Zen is not a religion. It isn’t centered on deity.
… Zen is a practice based entirely upon a certain kind of personal experience, and no complete idea of its truths can be given in words… it is a way of liberation that centers around the things that are basic to all mysticism: awakening to the unity or oneness of life, and the inward–as opposed to outward–existence of God… the word God can be misleading because … the idea of a deity in the Western religious sense is foreign to Zen. —Alan Watts, What Is Zen?
We’ve all experienced zen—those times we lapse into the zone.
Everything just clicks without much effort at all.
In those moments, we feel confident and masterful. We both know and feel we can do no wrong. Everything just falls into place and we feel serene.
Zen is in those moments an Olympic ice skater performs flawlessly, when an artist effortlessly paints a masterpiece and when we sit before a sunset spellbound and motionless.
It can occur when we give absolute attention and concentration to the most mundane aspects of everyday life: sweeping, washing dishes, writing a book, or practicing yoga.
In zen, nothing is separate from us. Your absolute attention and concentration on the mundane as well as the auspicious helps you realize all is one. Consciously or unconsciously, we lapse into zen.
Zen is peace at last—the opposite of fear.
You have peace at last when you embrace and understand that you’re one even with all the things you don’t enjoy or prefer in this world. You have peace at last when you begin to notice you’re one with the flora and fauna, the seen and the unseen.
In the state of zen, you find no problem in the world to solve. You have no enemy to conquer because all of us are all of it. Life is a flowing process in which the mind and consciousness are intertwined. They exist inside each other.
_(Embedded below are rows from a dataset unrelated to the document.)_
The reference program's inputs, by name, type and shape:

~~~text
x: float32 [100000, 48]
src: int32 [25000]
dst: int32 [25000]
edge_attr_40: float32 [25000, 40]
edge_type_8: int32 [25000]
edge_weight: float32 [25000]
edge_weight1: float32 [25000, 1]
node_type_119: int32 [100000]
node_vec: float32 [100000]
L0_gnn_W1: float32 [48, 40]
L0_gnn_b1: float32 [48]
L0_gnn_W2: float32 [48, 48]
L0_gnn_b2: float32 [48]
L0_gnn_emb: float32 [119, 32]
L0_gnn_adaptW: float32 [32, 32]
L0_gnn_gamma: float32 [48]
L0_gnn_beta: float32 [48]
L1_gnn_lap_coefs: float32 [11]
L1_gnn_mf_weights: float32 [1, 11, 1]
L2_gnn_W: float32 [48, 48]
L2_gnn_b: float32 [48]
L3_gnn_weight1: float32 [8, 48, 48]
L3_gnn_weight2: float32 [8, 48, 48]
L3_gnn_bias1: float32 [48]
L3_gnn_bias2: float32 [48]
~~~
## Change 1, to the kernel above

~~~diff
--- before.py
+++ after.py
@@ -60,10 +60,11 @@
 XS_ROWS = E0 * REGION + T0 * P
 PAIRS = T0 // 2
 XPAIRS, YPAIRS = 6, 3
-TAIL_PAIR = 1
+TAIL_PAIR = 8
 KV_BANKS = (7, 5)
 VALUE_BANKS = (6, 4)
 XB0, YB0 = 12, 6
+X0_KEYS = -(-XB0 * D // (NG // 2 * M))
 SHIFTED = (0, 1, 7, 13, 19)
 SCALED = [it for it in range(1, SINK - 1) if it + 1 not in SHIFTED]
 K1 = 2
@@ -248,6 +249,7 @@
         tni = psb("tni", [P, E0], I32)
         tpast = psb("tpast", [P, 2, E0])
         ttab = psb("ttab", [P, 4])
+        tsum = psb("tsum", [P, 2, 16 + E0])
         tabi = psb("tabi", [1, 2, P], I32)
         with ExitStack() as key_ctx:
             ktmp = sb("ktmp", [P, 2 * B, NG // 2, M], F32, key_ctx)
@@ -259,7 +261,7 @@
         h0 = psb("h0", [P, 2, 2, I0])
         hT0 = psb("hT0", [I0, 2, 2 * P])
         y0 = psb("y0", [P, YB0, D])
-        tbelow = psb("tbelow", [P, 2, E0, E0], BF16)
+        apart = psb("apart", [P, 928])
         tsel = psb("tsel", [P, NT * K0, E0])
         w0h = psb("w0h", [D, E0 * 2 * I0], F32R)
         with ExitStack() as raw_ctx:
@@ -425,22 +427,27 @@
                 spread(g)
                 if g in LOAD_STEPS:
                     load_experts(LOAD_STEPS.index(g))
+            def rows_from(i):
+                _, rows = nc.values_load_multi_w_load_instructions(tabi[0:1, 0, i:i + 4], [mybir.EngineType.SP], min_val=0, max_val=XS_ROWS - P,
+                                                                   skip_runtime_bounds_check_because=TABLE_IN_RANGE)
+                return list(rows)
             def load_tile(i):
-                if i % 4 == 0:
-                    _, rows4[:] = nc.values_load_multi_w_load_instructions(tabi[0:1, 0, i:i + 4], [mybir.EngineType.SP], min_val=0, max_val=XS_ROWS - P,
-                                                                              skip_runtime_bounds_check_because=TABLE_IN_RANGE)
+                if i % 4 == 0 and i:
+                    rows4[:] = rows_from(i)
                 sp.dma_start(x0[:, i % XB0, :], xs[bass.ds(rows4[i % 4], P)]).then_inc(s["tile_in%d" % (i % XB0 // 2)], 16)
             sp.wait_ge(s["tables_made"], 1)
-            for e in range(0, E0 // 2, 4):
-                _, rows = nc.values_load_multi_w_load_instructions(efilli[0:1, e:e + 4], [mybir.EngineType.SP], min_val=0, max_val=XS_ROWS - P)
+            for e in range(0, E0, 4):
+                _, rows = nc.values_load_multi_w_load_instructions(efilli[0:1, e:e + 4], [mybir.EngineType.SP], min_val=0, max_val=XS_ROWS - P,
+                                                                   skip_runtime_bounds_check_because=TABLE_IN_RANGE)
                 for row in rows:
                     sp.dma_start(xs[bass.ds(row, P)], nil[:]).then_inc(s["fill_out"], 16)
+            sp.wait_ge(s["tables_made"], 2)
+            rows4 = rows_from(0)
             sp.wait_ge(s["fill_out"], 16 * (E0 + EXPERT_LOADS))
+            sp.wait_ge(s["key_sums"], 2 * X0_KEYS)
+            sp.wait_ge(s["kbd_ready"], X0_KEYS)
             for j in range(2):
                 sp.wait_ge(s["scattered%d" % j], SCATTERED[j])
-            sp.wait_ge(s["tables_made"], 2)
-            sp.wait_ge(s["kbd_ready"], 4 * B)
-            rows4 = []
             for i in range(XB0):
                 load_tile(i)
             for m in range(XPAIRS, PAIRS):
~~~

… there is behind the multiplicity of events and creatures in this universe simply one energy–and it appears as you, and everything is it. The practice of Zen is to understand that one energy so as to ‘feel it in your bones.’ –Alan Watts, What Is Zen?
Open to the idea of zen. Intend it in your life.
You may soon be amazed to find yourself lapsing into zen moments. There you find a real reprieve from the chaos of the world.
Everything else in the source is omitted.